Roque team confident on BOE elections
West New York is gearing up for a second round of school board elections that will decide the future control of the board. Last year around this time, when charges of hacking were still hanging over Mayor Felix Roque’s head, momentum was building for a new, anti-administration Board of Education. This helped the ballot question sail through to create an elected board last November. Indeed, even after Roque had been acquitted, the first round of school board elections to expand the number of members from seven to nine went to anti-administration candidates.
But the second round of elections that would put up some of the existing seats for a vote was stalled until November, and Roque has since regrouped. Behind the scenes, the Roque team has been working hard to get their candidates before the public, and with a shift in public perception, Roque-supported candidates appear to be in good shape.
Because of two resignations, five seats are up instead of three.

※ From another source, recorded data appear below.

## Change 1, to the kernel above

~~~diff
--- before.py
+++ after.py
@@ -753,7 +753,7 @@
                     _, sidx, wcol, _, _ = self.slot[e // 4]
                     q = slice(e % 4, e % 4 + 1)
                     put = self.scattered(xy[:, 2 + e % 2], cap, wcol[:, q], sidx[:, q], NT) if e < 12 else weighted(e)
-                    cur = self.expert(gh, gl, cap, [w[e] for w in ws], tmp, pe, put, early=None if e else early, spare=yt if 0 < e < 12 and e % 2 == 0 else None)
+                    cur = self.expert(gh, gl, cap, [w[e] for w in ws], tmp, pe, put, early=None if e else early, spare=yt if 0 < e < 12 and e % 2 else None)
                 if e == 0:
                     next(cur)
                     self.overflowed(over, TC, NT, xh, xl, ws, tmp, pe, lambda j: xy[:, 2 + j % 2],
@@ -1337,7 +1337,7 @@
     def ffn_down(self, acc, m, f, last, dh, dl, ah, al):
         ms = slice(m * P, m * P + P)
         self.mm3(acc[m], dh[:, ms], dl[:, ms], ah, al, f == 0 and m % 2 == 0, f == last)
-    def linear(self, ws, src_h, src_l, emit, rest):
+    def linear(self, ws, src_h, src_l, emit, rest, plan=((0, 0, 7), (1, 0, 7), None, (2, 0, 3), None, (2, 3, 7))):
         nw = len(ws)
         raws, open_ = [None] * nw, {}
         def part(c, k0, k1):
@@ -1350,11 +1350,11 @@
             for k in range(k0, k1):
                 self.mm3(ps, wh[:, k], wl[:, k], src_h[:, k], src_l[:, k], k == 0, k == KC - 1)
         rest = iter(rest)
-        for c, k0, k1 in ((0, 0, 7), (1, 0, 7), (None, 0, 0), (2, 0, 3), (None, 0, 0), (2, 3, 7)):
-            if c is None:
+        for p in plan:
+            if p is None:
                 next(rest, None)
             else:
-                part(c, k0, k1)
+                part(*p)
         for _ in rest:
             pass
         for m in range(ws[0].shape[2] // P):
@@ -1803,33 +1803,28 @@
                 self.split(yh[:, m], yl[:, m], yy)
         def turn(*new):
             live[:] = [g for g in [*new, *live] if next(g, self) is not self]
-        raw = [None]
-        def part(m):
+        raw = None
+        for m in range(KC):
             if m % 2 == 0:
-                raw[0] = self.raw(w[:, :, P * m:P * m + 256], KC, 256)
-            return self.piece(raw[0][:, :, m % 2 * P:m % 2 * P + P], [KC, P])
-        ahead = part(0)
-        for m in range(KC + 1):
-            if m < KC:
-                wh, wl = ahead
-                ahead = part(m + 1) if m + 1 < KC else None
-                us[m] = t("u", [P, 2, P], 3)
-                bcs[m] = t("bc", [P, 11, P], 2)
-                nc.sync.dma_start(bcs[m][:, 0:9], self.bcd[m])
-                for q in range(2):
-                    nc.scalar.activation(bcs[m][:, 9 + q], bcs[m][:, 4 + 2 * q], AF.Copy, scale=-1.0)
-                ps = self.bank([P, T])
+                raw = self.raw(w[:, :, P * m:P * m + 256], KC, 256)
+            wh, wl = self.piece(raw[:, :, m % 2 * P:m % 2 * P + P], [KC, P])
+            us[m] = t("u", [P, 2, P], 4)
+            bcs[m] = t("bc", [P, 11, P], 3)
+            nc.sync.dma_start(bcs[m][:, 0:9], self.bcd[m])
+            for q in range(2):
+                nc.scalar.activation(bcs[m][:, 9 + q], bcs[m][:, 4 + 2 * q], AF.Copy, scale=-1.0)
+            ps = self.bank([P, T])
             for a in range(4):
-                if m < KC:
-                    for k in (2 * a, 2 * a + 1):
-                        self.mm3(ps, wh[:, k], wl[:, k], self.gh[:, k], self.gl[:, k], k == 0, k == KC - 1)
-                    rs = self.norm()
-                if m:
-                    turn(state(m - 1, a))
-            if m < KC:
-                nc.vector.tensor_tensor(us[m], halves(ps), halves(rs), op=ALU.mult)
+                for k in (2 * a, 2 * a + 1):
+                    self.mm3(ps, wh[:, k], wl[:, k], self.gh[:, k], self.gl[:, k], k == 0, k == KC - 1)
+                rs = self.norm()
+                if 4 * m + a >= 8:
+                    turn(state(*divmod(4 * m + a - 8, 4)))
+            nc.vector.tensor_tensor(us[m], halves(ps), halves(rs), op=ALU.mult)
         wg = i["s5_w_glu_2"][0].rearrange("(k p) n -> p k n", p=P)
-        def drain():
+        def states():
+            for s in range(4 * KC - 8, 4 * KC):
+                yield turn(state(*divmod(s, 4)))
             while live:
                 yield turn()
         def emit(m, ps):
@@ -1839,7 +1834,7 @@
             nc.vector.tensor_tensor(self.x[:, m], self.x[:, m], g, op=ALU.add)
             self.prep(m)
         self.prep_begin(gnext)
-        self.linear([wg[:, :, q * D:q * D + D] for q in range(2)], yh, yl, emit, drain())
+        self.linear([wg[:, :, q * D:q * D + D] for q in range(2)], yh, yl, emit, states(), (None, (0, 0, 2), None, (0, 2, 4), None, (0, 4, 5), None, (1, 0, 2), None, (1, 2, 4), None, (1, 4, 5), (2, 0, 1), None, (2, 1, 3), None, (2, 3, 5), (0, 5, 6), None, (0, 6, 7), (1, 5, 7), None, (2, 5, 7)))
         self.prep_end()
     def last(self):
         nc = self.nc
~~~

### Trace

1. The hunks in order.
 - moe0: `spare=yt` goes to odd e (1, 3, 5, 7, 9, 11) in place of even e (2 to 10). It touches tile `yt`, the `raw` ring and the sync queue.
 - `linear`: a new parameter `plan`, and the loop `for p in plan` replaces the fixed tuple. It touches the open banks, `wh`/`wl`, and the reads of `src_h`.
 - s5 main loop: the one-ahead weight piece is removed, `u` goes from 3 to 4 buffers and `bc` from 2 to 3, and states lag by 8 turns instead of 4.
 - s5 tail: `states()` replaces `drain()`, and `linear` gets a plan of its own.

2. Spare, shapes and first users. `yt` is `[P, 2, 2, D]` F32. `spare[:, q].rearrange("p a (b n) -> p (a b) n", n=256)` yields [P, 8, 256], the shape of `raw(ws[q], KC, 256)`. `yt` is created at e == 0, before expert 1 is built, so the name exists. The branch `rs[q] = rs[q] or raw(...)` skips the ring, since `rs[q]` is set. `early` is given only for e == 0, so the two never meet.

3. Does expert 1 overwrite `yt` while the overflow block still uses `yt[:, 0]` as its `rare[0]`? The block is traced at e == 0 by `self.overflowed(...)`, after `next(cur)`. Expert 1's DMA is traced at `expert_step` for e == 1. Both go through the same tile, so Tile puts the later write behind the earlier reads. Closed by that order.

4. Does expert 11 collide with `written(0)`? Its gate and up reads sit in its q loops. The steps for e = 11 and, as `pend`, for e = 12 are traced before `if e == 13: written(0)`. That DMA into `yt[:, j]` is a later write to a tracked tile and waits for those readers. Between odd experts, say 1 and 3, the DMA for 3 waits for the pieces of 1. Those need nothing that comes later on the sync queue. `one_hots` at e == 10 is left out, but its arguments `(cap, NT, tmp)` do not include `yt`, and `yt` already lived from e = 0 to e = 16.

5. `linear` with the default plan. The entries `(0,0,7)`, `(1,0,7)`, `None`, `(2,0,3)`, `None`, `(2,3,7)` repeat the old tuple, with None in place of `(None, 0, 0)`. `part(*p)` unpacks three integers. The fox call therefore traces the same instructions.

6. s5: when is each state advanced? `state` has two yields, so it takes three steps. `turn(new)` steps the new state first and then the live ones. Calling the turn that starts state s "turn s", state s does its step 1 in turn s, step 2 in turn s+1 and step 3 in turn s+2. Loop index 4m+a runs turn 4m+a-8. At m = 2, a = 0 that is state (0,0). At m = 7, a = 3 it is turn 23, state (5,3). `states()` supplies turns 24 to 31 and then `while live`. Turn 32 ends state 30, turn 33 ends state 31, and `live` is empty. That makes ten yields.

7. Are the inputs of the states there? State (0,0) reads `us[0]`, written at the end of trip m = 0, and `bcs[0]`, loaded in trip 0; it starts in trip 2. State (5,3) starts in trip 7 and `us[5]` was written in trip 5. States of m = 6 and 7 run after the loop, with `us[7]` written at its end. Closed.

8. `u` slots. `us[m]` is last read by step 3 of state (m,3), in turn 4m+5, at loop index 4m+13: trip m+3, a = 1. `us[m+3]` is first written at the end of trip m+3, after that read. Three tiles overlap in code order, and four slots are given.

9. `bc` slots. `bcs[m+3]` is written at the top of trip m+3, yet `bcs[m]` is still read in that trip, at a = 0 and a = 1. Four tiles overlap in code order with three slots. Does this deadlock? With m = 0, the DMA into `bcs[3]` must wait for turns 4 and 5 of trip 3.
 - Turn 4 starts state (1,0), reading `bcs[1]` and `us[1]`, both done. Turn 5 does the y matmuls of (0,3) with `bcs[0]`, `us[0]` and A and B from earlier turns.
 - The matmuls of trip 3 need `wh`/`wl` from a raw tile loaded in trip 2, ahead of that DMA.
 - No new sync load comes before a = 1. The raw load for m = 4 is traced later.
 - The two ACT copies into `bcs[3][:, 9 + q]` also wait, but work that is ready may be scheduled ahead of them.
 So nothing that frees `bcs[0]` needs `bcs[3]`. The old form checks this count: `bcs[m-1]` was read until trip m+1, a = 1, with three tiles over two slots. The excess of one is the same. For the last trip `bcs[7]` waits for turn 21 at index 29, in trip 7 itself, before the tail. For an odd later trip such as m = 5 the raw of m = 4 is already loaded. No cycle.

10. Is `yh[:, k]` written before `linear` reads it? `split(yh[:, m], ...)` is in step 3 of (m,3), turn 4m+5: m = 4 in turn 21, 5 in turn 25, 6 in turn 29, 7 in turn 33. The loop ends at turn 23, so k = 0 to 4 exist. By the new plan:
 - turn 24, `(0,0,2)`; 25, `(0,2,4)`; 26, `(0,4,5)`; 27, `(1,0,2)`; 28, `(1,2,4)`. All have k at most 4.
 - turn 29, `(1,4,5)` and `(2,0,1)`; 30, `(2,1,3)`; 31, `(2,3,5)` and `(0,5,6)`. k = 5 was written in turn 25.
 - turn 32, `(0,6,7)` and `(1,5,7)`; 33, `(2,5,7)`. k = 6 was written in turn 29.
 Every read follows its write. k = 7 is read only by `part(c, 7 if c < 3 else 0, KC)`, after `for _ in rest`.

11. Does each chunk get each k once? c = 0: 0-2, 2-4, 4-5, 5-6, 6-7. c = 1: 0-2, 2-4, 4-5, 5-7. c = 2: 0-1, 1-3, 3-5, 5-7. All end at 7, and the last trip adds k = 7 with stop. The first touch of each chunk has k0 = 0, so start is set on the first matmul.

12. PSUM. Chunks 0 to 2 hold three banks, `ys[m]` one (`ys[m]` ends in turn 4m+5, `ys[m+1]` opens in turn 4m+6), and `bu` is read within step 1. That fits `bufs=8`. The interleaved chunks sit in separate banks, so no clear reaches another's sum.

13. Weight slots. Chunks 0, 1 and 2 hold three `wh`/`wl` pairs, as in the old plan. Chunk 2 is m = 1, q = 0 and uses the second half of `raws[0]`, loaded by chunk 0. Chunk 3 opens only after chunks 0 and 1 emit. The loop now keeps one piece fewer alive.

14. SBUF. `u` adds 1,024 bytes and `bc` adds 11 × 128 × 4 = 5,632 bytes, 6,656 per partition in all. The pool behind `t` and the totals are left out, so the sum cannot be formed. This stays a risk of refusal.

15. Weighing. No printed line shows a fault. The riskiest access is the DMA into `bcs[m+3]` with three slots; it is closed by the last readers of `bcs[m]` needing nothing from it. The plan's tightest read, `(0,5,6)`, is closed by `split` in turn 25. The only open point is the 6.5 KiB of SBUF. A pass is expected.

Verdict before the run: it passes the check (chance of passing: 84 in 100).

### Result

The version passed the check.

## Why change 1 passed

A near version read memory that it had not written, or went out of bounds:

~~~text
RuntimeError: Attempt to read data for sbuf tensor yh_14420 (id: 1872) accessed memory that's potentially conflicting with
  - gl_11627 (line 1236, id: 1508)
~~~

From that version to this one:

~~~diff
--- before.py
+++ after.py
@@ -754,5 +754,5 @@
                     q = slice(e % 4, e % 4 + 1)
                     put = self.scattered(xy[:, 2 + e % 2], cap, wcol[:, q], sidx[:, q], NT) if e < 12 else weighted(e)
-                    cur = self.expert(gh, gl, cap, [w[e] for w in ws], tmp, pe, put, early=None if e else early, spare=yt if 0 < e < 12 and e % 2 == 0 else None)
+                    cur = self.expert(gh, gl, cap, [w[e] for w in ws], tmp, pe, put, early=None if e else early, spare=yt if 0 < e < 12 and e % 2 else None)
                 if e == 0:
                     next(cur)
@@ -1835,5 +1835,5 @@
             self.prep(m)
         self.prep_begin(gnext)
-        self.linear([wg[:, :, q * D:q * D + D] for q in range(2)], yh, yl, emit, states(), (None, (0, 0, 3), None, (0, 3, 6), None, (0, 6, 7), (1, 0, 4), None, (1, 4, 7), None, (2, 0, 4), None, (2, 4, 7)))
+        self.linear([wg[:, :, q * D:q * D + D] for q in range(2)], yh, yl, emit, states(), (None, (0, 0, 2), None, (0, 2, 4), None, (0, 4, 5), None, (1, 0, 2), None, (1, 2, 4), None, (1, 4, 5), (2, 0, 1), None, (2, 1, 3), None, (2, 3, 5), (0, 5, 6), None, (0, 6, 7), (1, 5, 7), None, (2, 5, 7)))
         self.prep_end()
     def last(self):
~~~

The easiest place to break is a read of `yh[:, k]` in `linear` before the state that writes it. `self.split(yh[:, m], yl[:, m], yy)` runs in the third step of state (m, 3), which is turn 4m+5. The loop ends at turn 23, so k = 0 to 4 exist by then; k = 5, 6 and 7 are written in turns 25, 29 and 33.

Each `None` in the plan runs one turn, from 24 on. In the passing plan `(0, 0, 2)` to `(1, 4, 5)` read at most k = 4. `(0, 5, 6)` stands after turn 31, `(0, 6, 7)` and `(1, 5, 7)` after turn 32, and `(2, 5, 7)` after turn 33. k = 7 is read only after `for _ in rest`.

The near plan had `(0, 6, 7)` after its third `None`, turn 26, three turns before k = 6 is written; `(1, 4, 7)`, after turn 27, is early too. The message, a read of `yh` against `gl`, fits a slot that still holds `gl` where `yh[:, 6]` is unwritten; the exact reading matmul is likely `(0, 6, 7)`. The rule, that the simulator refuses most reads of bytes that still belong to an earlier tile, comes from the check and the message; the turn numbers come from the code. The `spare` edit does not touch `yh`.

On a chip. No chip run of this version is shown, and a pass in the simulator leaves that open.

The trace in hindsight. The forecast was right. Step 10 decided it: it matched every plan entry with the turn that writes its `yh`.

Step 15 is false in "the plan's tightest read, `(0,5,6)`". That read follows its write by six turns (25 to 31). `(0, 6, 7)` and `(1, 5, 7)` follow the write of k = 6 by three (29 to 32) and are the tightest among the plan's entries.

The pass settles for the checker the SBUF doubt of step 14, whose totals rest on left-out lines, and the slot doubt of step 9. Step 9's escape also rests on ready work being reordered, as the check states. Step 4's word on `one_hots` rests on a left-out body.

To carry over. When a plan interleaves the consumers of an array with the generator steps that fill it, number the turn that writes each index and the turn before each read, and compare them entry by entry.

A victory for Hoboken’s Old Guard?
Although still split, the Hoboken old guard may still retain its two seats on the nine-member Board of Education, and may be able to pick up a third seat this November, although they cannot still gain control of the nine-member board.
The same political divisions that caused a three-way race in last year’s municipal election still exist, but won’t have the same impact. Two of the three old guard candidates are incumbents and are considered likely to retain their seats.
When yes means yes
Bayonne rent control advocates have won a decisive victory on the wording of the referendum to be presented on Nov. 4, avoiding the disaster Hoboken suffered a few years ago when “yes” meant “no” for keeping control, and tenants nearly saw rent control gutted.
If the language of the Bayonne referendum had not been changed, yes would have meant doing away with rent control, not saving it. As it is, yes means keeping it.